Saudi Arabia is prepared to raise crude production if Russia’s output significantly falls
Oil prices have been falling for the third session in a row on Thursday, giving up gains after the recent rally that took Brent crude above $120 a barrel for the first time since March. Earlier today, the futures briefly derailed the $113 mark before trimming some losses in recent trading.

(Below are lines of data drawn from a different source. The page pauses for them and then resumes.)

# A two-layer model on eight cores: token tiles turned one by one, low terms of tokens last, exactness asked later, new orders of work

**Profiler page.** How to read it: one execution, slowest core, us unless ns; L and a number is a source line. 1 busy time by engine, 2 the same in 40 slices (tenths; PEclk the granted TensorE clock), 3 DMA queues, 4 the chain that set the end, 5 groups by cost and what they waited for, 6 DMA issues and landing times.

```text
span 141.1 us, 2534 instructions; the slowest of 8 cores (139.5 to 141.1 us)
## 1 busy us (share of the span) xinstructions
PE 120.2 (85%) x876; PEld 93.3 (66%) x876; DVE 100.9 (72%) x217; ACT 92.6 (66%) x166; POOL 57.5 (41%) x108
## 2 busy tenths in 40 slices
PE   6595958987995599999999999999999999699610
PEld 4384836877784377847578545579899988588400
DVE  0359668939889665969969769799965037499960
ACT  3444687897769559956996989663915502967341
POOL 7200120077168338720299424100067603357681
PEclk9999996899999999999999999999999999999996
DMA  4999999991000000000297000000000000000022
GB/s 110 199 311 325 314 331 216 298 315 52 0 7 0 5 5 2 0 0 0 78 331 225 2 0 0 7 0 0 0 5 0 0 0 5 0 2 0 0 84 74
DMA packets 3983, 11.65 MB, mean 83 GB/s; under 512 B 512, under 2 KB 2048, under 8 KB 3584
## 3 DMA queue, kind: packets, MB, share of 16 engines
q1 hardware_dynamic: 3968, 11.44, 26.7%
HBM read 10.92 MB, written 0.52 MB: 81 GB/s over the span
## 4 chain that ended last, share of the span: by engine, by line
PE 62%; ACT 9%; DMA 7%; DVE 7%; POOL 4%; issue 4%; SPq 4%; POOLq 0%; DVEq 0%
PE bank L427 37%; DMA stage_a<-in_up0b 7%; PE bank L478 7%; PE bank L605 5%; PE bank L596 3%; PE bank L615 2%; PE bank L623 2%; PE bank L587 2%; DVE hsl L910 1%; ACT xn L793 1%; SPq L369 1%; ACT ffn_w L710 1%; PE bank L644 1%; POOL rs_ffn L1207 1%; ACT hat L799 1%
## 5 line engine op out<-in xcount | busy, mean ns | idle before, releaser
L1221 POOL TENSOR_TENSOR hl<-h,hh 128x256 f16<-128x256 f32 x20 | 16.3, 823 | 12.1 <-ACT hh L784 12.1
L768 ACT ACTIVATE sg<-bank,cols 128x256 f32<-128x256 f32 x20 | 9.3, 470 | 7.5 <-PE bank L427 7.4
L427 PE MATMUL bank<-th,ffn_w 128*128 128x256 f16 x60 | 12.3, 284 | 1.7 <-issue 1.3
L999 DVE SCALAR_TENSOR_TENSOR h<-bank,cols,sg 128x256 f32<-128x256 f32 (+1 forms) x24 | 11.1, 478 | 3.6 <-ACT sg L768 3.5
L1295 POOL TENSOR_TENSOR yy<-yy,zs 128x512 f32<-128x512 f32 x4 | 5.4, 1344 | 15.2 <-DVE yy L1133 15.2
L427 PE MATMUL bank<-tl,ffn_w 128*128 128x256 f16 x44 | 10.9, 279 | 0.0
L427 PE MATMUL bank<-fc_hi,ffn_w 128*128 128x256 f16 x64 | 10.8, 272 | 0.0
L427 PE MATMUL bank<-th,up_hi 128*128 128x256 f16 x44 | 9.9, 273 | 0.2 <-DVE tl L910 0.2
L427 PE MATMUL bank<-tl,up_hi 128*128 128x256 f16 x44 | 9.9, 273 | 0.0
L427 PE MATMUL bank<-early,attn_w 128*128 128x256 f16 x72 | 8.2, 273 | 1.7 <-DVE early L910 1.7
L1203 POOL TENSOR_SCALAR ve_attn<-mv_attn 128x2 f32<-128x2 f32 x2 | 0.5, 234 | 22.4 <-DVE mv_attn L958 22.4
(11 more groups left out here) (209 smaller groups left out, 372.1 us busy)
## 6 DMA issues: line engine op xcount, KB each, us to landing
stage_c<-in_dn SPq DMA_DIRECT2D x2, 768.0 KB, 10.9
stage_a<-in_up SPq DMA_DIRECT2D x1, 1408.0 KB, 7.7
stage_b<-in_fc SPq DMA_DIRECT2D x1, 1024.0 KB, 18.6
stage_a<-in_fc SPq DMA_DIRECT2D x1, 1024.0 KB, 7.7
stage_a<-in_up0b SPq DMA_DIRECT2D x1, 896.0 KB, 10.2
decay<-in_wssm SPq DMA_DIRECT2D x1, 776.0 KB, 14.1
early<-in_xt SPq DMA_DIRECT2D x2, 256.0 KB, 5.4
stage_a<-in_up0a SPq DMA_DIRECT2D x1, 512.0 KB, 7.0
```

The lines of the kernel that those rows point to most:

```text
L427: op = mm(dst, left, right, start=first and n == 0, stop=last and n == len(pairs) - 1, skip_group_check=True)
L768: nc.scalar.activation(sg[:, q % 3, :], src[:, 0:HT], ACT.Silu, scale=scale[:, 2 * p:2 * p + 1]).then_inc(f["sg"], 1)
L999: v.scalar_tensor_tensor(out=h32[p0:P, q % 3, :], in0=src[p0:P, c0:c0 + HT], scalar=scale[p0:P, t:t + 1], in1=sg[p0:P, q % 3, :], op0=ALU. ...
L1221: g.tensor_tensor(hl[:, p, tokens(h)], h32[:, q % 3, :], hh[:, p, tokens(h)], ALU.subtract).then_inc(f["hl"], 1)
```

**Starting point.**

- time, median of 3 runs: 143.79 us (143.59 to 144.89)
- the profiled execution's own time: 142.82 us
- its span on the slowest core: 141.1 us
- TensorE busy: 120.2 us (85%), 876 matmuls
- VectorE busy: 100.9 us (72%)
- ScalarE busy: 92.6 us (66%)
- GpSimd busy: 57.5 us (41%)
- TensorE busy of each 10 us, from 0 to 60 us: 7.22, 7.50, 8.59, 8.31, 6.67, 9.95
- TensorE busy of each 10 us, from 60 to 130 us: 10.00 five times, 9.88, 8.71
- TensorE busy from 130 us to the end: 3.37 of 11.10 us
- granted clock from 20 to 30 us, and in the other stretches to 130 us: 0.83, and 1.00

Oil traders are nervous ahead of the OPEC+ meeting due later today. The alliance is widely expected to approve a July increase of 432,000 barrels a day. As Russia is now lagging the group amid the ongoing conflict with Ukraine, Saudi Arabia said it is prepared to raise crude production if Russia’s output significantly falls in the aftermath of European Union sanctions. As a reminder, EU leaders on Monday agreed to ban 90% of Russian crude by the end of the year as part of the sixth sanctions package on Moscow. Of note, OPEC delegates highlighted they did not discuss the possibility of Russia being excluded from a global oil production pact.

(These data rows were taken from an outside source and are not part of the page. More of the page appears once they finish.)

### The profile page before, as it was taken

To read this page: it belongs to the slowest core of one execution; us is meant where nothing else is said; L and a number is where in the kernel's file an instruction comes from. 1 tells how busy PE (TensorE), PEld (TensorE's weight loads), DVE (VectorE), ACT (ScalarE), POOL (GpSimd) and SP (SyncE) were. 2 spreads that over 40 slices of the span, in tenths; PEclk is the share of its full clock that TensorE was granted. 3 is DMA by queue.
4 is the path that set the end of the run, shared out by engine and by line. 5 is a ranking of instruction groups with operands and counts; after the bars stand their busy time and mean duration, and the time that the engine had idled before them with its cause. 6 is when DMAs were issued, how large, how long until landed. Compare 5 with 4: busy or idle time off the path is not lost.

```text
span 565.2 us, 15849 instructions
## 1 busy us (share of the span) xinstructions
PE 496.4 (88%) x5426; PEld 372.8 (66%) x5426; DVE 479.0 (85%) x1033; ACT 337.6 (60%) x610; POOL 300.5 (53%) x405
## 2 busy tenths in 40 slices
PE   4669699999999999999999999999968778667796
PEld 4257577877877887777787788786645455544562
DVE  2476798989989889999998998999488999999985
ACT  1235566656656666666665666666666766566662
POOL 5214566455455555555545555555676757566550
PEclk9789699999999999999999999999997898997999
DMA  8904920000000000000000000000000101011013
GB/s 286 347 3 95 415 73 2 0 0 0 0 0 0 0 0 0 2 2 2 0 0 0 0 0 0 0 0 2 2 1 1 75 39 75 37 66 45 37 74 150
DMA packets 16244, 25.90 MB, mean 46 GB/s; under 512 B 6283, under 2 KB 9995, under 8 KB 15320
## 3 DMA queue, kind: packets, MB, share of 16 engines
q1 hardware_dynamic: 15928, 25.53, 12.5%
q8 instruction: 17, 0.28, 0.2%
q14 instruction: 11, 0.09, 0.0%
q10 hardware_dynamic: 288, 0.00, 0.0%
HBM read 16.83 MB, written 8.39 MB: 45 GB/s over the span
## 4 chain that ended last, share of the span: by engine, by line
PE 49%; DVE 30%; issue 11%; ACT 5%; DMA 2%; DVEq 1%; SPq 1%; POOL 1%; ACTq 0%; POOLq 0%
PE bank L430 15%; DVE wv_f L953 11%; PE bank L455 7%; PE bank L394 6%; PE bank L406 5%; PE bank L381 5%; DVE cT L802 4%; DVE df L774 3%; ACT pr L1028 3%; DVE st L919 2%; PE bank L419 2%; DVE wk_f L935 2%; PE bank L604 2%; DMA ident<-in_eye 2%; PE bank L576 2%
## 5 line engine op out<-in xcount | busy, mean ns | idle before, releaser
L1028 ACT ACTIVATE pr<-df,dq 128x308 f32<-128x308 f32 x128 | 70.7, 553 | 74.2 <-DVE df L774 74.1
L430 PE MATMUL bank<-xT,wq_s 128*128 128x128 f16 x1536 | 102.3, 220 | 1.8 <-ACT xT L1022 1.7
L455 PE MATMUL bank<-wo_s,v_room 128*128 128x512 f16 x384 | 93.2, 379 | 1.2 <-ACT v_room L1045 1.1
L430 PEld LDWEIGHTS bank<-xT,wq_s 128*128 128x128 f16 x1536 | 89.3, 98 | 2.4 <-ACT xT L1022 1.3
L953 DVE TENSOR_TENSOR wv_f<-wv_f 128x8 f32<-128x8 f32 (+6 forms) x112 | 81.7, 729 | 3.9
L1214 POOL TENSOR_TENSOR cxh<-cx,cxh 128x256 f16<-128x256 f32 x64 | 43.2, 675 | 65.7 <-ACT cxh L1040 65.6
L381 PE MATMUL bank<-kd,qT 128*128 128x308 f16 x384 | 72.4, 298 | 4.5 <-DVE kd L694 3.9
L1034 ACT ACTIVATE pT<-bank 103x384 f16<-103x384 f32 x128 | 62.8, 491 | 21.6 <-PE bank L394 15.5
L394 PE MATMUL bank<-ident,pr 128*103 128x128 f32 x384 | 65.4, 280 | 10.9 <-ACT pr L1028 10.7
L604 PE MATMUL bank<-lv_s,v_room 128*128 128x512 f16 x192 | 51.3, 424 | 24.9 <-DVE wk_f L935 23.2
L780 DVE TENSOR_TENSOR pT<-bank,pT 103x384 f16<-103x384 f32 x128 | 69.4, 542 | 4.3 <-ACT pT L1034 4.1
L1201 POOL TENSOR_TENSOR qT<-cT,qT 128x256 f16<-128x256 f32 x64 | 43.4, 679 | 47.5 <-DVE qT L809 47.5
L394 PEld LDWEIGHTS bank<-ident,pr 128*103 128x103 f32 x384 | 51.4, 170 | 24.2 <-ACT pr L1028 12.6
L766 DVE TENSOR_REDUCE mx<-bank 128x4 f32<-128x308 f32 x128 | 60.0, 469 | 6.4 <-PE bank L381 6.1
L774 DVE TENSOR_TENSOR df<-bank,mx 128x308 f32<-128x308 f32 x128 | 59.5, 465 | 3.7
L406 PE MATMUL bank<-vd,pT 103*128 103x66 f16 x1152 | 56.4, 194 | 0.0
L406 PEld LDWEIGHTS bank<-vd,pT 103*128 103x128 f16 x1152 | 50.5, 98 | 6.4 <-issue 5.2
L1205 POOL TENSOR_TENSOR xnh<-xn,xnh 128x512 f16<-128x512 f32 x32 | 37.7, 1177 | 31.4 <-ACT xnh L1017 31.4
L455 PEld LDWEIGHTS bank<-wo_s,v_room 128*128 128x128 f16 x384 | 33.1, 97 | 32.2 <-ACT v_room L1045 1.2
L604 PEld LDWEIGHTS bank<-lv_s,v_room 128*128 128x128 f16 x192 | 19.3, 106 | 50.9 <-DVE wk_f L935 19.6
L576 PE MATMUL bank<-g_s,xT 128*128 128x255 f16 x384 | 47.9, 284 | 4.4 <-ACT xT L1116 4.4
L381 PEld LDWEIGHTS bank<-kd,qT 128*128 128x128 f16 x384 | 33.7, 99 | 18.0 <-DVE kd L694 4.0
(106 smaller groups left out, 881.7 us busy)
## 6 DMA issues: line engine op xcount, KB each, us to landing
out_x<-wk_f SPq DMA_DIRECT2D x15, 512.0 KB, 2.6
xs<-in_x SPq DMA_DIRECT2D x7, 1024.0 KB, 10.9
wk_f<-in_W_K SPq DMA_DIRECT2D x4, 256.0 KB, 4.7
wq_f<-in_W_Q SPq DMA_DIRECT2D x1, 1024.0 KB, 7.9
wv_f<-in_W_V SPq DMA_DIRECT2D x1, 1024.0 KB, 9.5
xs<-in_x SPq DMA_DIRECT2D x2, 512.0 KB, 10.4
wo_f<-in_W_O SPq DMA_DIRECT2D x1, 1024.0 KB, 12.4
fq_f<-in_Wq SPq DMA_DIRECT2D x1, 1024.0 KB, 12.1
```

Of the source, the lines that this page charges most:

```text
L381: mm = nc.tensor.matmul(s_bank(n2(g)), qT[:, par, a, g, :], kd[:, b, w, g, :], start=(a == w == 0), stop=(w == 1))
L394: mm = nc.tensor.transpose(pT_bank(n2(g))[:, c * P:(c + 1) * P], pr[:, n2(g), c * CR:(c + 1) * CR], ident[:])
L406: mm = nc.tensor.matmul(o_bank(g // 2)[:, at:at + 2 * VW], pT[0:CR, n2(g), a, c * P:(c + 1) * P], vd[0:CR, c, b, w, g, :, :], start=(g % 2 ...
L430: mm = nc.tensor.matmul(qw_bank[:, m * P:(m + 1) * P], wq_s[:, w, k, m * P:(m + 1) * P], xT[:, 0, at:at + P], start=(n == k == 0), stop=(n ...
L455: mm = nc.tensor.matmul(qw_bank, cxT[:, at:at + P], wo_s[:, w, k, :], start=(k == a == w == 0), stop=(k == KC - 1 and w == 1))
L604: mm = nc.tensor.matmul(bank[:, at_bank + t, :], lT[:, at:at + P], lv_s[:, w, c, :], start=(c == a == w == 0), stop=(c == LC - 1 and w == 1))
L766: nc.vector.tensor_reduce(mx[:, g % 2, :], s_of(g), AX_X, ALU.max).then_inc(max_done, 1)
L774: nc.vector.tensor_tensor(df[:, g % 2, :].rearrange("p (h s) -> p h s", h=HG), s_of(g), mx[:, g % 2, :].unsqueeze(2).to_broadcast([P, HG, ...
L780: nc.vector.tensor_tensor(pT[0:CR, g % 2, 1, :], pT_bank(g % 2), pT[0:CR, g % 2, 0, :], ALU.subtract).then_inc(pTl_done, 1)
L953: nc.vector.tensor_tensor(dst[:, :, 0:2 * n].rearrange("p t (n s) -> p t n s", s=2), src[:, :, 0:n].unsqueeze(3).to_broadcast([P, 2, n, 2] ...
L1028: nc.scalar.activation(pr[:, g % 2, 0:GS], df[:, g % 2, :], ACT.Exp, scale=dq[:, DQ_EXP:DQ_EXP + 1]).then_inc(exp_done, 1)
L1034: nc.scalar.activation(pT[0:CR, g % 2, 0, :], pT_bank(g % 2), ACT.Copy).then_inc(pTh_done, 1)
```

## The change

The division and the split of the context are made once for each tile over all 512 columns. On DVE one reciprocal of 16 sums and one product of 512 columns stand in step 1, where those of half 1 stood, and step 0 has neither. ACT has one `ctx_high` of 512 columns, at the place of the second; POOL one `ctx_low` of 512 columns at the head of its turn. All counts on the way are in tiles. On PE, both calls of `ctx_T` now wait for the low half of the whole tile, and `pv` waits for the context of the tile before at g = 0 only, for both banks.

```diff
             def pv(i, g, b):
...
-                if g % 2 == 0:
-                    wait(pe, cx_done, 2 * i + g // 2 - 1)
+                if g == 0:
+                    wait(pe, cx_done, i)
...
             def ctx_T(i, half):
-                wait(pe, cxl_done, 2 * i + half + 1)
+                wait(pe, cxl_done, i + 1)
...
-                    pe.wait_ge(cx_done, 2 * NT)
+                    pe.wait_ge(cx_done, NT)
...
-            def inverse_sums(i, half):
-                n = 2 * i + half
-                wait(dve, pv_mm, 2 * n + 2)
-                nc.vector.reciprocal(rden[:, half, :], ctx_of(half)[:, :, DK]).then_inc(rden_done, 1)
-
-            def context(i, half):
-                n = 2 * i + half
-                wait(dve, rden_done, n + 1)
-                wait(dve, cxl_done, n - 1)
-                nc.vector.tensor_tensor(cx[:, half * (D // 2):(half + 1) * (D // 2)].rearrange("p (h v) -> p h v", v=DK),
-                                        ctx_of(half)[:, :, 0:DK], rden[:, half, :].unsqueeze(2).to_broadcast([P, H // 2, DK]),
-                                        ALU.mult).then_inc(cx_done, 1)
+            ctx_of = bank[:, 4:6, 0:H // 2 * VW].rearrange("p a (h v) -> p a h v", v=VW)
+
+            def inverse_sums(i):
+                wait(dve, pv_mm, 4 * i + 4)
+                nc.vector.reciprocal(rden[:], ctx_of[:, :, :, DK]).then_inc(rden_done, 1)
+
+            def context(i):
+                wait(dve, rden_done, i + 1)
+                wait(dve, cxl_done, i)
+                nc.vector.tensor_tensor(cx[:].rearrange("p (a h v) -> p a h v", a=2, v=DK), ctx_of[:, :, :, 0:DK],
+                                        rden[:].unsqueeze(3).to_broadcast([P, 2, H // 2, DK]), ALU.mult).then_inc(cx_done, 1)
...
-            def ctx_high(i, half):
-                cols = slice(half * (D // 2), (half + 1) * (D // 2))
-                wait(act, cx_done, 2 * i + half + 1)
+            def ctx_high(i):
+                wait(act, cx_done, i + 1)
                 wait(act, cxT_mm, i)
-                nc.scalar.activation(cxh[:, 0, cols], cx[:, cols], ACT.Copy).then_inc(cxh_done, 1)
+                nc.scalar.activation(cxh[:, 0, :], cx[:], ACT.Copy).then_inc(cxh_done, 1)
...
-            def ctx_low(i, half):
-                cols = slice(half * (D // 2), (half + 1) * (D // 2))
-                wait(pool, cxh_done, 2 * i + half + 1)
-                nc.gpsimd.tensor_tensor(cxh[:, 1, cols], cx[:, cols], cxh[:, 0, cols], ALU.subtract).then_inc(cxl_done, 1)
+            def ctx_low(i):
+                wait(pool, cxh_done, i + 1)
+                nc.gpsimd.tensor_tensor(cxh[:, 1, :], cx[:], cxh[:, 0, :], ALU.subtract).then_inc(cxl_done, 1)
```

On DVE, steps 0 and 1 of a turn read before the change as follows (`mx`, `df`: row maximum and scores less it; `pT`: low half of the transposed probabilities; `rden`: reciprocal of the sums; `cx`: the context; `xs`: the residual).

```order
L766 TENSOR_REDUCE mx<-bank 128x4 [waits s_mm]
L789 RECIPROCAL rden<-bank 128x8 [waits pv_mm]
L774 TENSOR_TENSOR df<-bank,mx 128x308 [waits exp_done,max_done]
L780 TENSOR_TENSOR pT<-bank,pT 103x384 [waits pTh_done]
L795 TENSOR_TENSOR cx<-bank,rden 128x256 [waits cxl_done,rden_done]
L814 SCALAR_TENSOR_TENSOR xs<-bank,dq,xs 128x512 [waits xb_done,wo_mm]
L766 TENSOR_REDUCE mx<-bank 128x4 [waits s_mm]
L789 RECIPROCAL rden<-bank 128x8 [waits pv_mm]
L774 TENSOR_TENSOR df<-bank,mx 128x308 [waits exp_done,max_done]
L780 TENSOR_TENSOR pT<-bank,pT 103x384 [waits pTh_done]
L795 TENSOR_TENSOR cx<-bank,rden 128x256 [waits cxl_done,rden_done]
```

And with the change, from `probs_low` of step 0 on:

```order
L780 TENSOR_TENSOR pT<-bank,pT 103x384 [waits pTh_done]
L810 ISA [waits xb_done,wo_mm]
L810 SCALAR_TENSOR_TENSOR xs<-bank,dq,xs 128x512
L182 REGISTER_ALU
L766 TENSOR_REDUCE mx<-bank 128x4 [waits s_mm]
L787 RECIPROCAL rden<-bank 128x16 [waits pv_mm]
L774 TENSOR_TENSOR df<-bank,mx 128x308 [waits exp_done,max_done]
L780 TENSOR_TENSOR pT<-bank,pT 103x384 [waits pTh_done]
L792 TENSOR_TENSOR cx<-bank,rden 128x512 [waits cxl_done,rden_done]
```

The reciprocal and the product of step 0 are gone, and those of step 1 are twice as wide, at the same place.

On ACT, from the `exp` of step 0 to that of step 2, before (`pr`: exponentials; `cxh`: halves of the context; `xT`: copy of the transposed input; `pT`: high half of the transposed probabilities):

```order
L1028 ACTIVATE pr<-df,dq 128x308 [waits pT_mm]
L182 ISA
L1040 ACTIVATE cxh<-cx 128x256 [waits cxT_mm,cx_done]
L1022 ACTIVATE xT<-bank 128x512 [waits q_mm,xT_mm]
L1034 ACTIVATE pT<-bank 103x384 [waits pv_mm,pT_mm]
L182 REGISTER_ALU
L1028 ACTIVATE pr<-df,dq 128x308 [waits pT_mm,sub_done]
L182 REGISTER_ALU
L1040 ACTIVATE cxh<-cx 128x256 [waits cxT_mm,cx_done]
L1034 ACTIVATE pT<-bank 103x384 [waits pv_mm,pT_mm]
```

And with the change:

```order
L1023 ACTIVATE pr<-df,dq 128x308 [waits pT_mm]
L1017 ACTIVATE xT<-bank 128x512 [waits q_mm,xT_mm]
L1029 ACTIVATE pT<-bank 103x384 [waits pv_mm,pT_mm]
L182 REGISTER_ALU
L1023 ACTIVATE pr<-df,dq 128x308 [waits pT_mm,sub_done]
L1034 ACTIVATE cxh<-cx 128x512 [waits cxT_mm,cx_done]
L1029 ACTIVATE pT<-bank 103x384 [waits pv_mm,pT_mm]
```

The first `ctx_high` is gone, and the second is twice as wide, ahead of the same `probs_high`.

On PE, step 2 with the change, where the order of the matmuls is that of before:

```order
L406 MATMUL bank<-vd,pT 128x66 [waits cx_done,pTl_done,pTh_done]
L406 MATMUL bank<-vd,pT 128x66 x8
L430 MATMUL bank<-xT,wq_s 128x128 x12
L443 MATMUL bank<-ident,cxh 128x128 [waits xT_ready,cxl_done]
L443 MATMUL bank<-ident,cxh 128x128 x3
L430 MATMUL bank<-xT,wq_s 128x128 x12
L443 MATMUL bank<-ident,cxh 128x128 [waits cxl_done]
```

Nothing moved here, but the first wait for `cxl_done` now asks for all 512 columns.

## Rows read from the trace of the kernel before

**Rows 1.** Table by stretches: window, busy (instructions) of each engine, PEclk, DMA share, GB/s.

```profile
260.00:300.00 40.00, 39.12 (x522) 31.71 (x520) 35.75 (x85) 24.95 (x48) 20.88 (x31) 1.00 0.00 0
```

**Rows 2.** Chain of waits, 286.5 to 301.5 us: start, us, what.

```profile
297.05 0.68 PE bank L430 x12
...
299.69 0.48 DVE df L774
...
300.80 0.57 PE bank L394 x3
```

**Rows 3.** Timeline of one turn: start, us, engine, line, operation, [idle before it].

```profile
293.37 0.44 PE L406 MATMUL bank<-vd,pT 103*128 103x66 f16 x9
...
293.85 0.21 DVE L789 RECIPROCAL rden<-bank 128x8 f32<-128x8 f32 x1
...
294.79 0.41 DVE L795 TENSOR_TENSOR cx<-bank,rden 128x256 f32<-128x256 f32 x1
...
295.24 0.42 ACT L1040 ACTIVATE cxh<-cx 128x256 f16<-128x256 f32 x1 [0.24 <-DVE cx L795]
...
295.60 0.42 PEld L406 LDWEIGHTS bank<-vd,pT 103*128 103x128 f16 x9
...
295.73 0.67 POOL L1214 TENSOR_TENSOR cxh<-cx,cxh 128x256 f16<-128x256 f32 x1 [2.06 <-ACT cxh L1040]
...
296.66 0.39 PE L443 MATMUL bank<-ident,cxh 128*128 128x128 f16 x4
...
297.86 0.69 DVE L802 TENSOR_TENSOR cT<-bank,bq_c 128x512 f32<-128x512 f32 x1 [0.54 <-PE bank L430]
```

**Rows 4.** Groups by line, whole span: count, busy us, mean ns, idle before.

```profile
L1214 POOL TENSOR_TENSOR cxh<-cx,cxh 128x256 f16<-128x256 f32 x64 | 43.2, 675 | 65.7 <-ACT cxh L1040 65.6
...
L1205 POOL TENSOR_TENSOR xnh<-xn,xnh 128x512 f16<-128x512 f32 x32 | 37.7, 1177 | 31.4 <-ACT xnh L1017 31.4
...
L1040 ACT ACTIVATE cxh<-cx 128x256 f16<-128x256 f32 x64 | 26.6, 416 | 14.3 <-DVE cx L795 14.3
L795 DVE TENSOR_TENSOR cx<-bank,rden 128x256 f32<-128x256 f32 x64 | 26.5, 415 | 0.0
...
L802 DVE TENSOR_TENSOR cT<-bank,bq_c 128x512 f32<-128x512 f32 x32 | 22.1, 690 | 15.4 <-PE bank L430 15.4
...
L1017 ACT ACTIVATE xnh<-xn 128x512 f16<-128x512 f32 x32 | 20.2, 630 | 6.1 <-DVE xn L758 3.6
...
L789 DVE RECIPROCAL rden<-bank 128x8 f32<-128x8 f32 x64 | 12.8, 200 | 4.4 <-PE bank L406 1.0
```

Elsewhere, the API report showed overnight that US crude oil stockpiles fell by about 1.2 million barrels last week versus a build of 567,000 barrels during the previous week. Gasoline inventories fell by 256,000 barrels last week, while distillate stocks declined by about 858,000 barrels. Later today, the EIA’s official report could affect near-term sentiment in the oil market, but the focus remains on OPEC.
On the positive side, the USD retreats on Thursday, giving up yesterday’s gains as traders opted to take profit after a brief jump towards 1.5-week highs around 102.75. Now, the greenback needs to hold above 102.00 in order to avoid a deeper retreat. In turn, a resurgent demand for the safe-haven US currency could cap the potential recovery in the oil market.